An anonymous reader quotes a report from Ars Technica: You can now reply to an email just like it's an instant messaging chat, tacking on a "crying laughing" emoji to an email instead of replying. Google has a whole support article detailing the new feature, which allows you to "express yourself and quickly respond to emails with emojis." Like a messaging app, a row of emoji reaction counts will appear below your email now, and other people on the thread can tap to add to the reaction count. Currently, it's only on the Android Gmail app, but it's presumably coming to other Gmail clients.

Of course, email is from the 1970s and does not natively support emoji reactions. That makes this a Gmail-proprietary feature, which is a problem for federated emails that are expected to work with a million different clients and providers. If you send an emoji reaction and someone on the email chain is not using an official Gmail client, they will get a new, additional email containing your singular reactive emoji.
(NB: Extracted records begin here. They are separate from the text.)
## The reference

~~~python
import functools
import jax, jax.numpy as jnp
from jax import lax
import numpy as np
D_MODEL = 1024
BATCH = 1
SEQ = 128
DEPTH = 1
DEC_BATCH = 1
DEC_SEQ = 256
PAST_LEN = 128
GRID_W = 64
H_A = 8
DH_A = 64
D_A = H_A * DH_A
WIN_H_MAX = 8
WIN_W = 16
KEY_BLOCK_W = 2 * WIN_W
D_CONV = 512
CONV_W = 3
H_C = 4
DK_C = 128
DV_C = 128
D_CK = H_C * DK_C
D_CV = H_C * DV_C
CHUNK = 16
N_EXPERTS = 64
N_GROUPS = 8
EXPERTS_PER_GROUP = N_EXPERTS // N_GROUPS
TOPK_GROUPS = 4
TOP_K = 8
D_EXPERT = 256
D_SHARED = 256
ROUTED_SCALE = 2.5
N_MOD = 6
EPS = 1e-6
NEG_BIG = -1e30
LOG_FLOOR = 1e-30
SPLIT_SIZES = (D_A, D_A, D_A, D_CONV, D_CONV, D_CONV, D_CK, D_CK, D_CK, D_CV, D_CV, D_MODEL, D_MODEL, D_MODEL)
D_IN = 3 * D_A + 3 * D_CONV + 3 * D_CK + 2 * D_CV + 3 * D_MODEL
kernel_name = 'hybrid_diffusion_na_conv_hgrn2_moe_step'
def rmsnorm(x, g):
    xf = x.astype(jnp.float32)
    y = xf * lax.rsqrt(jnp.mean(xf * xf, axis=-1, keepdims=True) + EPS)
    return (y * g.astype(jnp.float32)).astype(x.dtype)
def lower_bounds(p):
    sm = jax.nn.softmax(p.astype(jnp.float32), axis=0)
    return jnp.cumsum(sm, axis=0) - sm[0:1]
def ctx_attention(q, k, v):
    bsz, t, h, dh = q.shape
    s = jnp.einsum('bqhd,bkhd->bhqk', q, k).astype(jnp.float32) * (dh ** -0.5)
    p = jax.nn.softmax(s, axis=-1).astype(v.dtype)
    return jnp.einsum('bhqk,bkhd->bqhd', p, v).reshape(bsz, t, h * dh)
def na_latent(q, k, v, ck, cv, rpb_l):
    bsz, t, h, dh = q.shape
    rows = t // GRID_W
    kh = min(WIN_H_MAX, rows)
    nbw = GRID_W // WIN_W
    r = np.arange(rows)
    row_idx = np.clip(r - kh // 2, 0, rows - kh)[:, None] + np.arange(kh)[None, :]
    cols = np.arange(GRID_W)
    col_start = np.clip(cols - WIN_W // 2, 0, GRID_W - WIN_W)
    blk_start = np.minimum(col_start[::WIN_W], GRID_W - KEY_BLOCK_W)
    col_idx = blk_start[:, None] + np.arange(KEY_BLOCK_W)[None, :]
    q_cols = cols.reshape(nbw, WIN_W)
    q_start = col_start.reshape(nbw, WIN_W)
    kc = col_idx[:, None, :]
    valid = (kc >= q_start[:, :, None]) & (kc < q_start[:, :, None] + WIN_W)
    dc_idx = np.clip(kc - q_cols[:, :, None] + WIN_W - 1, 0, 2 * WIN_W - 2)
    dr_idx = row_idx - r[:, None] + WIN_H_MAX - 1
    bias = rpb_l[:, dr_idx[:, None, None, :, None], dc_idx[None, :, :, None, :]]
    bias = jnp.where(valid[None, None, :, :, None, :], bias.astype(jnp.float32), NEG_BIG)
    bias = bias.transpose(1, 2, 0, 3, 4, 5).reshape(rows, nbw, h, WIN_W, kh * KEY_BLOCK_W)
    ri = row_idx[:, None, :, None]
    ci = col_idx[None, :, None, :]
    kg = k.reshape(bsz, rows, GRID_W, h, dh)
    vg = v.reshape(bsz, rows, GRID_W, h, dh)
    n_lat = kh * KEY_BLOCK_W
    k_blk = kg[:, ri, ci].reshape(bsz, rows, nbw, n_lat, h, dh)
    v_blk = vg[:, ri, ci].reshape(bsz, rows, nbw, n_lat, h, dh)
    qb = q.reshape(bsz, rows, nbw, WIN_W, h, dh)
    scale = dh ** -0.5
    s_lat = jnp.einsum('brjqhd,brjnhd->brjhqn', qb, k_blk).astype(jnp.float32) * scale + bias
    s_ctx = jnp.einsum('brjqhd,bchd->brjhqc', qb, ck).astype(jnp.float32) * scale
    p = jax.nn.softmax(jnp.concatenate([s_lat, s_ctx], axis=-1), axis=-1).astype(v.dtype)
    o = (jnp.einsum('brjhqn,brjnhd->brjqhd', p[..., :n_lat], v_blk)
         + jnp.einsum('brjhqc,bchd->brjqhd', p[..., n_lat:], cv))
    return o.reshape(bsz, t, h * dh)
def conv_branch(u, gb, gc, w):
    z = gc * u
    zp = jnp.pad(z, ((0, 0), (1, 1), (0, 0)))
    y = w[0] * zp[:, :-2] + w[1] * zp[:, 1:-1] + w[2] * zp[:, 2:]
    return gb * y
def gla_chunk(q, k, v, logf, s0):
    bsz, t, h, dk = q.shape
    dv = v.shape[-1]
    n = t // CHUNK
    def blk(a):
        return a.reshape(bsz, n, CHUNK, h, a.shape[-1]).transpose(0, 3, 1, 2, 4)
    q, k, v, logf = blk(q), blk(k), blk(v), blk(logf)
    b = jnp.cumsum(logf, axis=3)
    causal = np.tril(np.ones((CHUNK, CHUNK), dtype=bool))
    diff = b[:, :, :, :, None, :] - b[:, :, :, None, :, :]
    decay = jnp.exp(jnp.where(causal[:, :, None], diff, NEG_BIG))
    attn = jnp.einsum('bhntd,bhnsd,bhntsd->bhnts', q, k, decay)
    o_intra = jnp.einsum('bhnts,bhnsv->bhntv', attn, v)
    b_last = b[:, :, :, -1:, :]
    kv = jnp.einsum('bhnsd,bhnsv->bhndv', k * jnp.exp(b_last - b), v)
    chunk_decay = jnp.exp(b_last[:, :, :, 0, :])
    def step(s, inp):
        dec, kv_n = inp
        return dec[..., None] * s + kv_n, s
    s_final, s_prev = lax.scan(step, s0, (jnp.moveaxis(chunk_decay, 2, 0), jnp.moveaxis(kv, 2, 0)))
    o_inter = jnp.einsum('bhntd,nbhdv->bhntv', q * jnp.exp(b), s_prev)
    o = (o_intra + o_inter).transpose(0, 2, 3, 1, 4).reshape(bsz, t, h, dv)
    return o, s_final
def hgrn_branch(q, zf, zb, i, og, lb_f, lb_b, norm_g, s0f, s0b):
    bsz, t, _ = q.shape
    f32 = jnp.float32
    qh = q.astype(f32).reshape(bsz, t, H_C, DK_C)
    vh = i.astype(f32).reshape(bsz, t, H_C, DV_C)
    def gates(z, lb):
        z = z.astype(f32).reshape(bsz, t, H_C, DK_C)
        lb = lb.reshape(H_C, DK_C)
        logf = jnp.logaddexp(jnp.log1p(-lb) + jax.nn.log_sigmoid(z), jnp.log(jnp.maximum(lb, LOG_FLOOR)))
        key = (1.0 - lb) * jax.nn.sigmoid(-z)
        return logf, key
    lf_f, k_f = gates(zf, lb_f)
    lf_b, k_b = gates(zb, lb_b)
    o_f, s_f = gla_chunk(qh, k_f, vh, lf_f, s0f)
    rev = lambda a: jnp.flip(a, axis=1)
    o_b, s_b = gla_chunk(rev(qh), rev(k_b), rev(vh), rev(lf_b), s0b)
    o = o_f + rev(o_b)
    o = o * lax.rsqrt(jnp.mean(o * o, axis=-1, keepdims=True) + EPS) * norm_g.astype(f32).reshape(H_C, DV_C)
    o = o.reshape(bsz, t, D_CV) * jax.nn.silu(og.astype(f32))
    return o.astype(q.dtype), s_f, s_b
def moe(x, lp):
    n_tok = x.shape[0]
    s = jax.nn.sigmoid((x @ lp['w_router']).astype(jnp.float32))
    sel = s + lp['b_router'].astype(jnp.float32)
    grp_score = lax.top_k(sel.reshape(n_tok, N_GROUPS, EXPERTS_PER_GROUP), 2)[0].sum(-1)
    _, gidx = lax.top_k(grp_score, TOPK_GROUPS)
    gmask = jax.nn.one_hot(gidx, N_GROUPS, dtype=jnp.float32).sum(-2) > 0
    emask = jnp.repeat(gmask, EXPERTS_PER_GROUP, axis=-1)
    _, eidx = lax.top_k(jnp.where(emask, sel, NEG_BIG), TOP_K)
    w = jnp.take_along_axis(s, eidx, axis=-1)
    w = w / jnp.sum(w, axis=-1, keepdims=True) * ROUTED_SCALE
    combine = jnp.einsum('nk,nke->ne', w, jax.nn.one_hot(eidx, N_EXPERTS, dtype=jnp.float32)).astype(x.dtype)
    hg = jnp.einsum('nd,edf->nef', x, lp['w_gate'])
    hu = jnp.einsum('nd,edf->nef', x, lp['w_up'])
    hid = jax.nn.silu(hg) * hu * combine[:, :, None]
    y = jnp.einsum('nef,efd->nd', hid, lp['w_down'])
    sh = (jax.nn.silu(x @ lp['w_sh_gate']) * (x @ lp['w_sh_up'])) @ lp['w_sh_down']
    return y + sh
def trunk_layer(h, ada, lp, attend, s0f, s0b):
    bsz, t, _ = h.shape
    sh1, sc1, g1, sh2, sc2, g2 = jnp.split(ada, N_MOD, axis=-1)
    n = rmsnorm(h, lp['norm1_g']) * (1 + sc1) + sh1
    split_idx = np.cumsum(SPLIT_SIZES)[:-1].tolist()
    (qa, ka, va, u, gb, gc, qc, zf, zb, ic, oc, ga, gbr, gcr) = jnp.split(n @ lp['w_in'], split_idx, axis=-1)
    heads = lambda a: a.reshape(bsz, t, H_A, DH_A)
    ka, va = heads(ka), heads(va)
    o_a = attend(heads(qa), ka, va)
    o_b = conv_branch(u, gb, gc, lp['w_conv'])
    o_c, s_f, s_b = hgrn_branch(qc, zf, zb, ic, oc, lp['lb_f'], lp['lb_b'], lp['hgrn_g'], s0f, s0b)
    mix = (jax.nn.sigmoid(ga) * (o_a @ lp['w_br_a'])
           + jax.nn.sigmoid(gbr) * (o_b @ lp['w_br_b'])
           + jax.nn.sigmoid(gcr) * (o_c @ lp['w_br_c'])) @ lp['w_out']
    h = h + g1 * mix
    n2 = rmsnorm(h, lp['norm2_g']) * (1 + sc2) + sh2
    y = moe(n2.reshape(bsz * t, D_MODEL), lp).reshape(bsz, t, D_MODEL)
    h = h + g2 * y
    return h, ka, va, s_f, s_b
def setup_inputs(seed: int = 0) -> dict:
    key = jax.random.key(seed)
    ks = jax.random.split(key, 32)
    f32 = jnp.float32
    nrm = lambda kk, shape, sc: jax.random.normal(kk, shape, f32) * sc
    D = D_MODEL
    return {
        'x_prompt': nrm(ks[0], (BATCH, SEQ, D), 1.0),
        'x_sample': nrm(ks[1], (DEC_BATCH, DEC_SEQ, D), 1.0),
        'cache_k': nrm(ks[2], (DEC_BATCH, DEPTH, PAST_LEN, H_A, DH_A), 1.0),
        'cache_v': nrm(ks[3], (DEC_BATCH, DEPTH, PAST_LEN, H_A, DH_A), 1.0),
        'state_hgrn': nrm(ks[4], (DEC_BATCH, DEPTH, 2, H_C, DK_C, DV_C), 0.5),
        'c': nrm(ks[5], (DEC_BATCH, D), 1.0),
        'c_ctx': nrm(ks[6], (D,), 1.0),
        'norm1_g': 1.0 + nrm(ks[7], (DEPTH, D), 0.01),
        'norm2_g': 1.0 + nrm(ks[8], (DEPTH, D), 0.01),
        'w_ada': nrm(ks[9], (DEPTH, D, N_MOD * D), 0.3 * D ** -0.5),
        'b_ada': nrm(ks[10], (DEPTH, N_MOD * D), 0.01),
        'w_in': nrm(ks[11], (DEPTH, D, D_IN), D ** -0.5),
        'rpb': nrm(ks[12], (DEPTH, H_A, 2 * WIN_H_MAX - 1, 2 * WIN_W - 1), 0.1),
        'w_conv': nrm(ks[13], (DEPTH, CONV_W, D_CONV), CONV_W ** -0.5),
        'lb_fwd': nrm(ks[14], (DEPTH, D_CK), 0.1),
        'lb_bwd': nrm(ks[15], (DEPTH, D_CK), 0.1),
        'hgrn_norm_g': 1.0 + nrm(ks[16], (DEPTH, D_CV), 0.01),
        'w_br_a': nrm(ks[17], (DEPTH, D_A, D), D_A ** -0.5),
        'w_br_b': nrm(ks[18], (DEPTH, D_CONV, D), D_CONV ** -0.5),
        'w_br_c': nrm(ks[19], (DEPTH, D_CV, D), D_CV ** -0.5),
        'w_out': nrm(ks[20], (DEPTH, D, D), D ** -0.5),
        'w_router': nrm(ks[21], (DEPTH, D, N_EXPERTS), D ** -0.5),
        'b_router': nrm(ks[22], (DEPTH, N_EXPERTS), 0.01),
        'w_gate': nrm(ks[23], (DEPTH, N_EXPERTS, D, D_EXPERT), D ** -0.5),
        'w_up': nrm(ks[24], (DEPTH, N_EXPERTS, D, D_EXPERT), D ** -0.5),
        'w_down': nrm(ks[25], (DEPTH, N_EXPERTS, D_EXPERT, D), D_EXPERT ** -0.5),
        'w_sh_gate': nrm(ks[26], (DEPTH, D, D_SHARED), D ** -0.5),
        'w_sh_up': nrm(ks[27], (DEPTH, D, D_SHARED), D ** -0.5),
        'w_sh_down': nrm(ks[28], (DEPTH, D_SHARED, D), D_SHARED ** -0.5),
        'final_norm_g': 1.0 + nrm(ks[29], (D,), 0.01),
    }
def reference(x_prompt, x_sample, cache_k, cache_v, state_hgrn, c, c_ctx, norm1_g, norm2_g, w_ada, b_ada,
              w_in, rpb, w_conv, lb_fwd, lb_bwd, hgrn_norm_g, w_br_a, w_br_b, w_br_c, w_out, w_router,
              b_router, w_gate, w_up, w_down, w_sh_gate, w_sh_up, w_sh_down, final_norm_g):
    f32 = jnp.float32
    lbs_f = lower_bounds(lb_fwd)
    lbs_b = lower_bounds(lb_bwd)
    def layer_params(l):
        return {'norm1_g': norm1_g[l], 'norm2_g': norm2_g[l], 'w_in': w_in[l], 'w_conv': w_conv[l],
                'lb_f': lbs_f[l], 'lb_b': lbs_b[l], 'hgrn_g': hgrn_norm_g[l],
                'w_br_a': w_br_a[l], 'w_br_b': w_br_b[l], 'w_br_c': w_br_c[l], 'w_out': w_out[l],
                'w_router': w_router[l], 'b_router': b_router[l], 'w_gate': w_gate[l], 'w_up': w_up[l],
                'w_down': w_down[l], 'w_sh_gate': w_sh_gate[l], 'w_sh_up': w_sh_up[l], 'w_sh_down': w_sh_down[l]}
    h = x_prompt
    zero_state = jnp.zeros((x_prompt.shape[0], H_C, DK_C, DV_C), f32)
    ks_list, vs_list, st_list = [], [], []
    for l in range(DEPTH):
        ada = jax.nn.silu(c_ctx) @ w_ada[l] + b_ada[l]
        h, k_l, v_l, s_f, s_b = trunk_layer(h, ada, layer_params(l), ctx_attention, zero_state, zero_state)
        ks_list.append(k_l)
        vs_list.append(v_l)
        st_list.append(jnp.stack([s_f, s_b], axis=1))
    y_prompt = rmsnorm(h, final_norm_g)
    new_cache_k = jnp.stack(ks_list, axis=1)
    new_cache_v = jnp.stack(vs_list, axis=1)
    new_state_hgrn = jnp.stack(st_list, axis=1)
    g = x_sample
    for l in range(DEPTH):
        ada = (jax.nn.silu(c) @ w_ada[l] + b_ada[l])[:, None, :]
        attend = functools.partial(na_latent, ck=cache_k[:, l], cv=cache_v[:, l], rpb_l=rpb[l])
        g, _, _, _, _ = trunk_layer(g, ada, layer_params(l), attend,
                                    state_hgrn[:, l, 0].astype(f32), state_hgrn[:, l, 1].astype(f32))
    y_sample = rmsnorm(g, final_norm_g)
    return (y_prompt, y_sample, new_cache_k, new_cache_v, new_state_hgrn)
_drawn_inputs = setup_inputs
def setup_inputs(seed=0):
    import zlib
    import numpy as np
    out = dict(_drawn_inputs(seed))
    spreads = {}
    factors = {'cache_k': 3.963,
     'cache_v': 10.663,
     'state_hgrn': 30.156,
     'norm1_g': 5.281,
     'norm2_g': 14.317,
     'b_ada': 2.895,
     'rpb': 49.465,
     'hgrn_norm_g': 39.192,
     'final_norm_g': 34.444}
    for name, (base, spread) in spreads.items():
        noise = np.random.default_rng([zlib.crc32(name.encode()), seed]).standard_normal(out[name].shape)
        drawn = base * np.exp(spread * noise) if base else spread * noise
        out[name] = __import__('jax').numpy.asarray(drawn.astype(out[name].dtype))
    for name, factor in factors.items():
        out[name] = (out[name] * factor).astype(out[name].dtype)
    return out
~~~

Google is not messing with the email standard, so people not using Gmail will be the most affected.

Another weird quirk is that because emoji reactions are just emails (that Gmail sends to other clients and hides for itself), any emoji reactions you send can't be taken back. There's only Gmail's "Undo send" feature for taking back reactions, which delays sending emails for about 30 seconds, so you can second-guess yourself. After that, you're creating a permanent emoji reaction paper trail. [...] If the idea of emoji reactions to email has you selecting the puke emoji, as far as we can tell, there's no way to just turn this off.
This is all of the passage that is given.